- Specialty: Hematology

= Mechanical hemolytic anemia =

Mechanical hemolytic anemia is a form of hemolytic anemia due to mechanically induced damage to red blood cells. Red blood cells, while flexible, may in some circumstances succumb to physical shear and compression. This may result in hemoglobinuria. The damage is induced through repetitive mechanical motions such as prolonged marching (march hemoglobinuria) and marathon running. Mechanical damage can also be induced through the chronic condition microangiopathic hemolytic anemia or due to prosthetic heart valves.

==Cause==
Repetitive impacts to the body may cause mechanical trauma and bursting (hemolysis) of red blood cells. This has been documented to have occurred in the feet during running and hands from Conga or Candombe drumming. Defects in red blood cell membrane proteins have been identified in some of these patients. Free hemoglobin is released from lysed red blood cells and filtered into the urine.

==Hemolytic phenomena==

===March hemoglobinuria===
March hemoglobinuria, occurs when hemoglobin is seen in the urine after repetitive impacts on the body, particularly affecting the feet. The word "march" is in reference to the condition arising in soldiers who have been marching for long periods; the condition was first documented in 1881.

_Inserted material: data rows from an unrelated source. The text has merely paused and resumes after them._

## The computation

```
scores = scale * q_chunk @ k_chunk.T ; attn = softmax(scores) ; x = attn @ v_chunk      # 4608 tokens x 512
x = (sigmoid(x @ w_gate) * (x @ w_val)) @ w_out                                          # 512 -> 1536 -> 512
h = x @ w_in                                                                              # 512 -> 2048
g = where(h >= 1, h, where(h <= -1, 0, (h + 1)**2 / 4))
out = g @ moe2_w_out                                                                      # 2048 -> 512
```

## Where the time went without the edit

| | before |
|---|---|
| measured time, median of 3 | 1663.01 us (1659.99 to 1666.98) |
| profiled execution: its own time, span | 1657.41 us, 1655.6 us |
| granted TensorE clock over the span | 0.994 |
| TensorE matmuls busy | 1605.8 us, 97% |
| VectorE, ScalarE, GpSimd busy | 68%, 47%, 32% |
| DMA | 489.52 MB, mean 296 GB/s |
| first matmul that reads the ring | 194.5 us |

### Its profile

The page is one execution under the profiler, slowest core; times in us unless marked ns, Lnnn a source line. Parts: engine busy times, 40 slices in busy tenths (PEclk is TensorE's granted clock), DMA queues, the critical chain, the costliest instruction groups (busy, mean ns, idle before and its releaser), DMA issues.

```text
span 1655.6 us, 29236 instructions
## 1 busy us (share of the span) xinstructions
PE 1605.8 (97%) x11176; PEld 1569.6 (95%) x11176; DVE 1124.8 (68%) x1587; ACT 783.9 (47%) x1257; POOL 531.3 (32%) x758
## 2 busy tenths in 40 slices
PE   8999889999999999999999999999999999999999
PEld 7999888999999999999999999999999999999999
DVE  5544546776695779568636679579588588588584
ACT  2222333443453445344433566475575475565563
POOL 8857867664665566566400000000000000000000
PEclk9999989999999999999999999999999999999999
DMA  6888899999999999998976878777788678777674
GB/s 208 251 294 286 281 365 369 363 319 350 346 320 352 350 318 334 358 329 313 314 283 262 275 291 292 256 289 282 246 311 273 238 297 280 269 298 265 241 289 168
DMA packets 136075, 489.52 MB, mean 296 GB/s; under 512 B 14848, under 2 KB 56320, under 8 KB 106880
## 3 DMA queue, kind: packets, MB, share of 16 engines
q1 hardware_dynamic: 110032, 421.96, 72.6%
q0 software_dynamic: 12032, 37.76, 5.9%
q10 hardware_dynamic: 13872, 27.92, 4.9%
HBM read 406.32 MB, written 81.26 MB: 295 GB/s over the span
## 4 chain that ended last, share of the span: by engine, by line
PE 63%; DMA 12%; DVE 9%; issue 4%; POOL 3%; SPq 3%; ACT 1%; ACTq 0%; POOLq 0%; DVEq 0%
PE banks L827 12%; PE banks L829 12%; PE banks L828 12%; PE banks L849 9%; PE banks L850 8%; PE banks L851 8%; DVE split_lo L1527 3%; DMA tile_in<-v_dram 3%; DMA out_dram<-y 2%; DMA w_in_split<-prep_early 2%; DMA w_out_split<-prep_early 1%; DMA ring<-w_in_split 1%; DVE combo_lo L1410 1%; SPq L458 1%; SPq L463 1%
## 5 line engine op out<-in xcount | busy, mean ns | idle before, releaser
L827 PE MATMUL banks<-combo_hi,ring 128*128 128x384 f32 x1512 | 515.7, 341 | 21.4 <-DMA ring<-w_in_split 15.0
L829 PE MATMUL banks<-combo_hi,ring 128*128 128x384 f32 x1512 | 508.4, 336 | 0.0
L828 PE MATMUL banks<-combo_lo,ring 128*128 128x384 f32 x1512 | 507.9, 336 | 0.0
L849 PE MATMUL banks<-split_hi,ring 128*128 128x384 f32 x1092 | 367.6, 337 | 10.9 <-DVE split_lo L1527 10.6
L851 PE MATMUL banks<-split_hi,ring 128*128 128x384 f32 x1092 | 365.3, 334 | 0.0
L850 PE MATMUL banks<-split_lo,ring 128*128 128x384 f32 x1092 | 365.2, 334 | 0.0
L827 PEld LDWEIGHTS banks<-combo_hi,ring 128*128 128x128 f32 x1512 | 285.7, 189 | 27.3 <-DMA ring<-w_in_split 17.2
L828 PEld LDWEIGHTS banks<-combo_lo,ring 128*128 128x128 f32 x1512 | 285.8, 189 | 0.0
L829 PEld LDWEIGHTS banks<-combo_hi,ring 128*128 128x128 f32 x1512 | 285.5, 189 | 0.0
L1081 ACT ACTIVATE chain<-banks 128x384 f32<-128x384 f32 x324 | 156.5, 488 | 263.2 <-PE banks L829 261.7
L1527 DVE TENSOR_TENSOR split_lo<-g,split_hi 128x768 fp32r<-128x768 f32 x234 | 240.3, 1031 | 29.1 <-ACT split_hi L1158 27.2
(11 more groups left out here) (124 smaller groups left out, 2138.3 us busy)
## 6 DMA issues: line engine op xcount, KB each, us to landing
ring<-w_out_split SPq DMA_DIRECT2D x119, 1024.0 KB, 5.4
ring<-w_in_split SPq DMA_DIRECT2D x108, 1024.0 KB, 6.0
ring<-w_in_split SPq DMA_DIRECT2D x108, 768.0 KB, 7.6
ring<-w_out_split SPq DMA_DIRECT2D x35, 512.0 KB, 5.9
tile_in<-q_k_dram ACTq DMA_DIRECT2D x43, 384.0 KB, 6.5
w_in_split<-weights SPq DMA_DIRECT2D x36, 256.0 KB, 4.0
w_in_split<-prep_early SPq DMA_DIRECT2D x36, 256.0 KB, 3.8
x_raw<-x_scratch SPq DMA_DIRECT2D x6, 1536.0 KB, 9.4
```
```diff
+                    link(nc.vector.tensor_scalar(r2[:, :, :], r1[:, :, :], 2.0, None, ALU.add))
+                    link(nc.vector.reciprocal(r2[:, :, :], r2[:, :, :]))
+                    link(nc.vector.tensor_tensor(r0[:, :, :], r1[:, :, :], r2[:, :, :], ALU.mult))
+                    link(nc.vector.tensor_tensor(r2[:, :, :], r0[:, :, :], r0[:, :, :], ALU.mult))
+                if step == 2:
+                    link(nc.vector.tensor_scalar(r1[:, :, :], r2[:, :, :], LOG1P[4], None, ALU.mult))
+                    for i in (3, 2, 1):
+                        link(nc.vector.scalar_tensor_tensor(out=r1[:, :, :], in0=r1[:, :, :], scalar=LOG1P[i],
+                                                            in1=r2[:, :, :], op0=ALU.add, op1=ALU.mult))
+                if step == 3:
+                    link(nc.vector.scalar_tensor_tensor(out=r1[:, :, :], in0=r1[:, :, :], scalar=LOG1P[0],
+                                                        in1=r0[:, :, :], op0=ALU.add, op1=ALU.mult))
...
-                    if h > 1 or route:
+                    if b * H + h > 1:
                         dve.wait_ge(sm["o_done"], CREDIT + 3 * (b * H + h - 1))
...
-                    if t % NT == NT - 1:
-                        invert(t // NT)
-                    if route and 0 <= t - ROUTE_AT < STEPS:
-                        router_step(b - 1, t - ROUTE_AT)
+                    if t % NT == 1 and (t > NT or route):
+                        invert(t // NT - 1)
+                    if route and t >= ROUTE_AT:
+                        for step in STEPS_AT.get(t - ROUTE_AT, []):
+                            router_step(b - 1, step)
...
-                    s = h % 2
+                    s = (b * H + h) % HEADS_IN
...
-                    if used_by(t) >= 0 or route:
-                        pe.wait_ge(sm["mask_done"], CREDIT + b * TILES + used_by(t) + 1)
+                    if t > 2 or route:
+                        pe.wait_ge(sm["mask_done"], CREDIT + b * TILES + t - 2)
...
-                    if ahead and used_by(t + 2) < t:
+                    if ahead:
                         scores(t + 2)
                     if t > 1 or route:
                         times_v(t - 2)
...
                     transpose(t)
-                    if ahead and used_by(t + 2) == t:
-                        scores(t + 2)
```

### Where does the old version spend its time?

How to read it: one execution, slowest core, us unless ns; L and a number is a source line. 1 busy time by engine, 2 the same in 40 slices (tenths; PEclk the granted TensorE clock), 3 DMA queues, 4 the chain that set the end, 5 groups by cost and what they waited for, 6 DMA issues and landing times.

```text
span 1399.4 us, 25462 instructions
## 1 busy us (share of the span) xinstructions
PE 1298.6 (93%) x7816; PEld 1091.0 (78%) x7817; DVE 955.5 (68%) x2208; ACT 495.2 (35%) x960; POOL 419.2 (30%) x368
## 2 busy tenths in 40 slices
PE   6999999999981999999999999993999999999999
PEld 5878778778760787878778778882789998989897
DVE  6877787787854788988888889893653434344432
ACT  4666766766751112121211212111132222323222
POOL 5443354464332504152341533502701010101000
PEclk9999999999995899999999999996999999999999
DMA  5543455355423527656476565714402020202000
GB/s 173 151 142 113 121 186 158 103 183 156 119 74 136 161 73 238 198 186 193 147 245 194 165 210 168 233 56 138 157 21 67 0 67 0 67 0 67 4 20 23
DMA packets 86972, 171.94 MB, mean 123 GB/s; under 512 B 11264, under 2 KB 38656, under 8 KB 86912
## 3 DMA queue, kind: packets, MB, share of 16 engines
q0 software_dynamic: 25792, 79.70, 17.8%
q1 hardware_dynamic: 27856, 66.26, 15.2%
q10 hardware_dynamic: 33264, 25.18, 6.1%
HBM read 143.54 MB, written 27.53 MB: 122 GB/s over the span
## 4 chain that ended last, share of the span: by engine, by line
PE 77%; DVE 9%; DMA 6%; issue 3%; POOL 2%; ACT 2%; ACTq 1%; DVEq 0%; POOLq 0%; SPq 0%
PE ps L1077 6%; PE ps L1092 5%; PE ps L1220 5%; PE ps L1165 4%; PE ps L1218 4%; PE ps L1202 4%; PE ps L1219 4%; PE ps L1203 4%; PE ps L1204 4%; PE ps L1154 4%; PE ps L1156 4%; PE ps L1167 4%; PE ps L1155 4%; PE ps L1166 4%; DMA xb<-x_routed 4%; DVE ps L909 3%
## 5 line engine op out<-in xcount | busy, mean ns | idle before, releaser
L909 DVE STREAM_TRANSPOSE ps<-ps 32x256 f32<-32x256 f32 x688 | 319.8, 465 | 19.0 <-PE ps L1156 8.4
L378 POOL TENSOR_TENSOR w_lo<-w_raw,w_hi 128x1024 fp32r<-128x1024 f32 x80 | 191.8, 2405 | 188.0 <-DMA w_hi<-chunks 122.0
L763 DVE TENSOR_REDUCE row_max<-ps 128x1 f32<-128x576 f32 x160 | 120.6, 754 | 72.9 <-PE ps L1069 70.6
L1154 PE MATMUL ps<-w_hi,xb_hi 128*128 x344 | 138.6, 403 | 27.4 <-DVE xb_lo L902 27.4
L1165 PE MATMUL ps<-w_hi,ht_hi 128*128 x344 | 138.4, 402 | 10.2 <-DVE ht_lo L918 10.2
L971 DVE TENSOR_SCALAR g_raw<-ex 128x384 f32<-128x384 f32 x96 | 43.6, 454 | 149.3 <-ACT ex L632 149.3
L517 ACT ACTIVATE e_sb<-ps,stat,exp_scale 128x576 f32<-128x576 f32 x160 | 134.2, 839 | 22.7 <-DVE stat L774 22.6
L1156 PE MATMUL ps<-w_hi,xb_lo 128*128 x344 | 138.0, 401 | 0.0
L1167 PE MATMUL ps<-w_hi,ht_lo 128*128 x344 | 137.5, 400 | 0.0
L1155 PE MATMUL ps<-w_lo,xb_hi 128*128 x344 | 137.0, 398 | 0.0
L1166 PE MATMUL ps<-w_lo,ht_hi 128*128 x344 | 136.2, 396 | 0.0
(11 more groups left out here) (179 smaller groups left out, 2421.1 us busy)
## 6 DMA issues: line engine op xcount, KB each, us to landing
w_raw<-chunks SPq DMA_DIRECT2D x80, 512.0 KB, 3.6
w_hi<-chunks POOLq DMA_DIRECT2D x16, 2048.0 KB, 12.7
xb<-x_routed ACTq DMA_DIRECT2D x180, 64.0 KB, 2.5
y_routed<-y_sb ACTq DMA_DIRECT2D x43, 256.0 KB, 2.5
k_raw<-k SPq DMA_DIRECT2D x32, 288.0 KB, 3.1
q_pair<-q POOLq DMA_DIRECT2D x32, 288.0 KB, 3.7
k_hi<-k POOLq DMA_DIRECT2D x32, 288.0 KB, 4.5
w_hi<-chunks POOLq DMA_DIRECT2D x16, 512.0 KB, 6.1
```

===Runner's macrocytosis===
Runner's macrocytosis is a phenomenon of increased red blood cell size as a compensatory mechanism for increased red blood cell turnover. The impact forces from running can lead to red blood cell hemolysis and accelerate red blood cell production. This can shift the ratio of red blood cells towards younger, larger cells. This shift may be reflected in higher than normal mean corpuscular volume (MCV) values, an indicator of red blood cell size.

This is not a pathological condition but may indicate a propensity toward iron deficiency anemia due to high red blood cell turnover.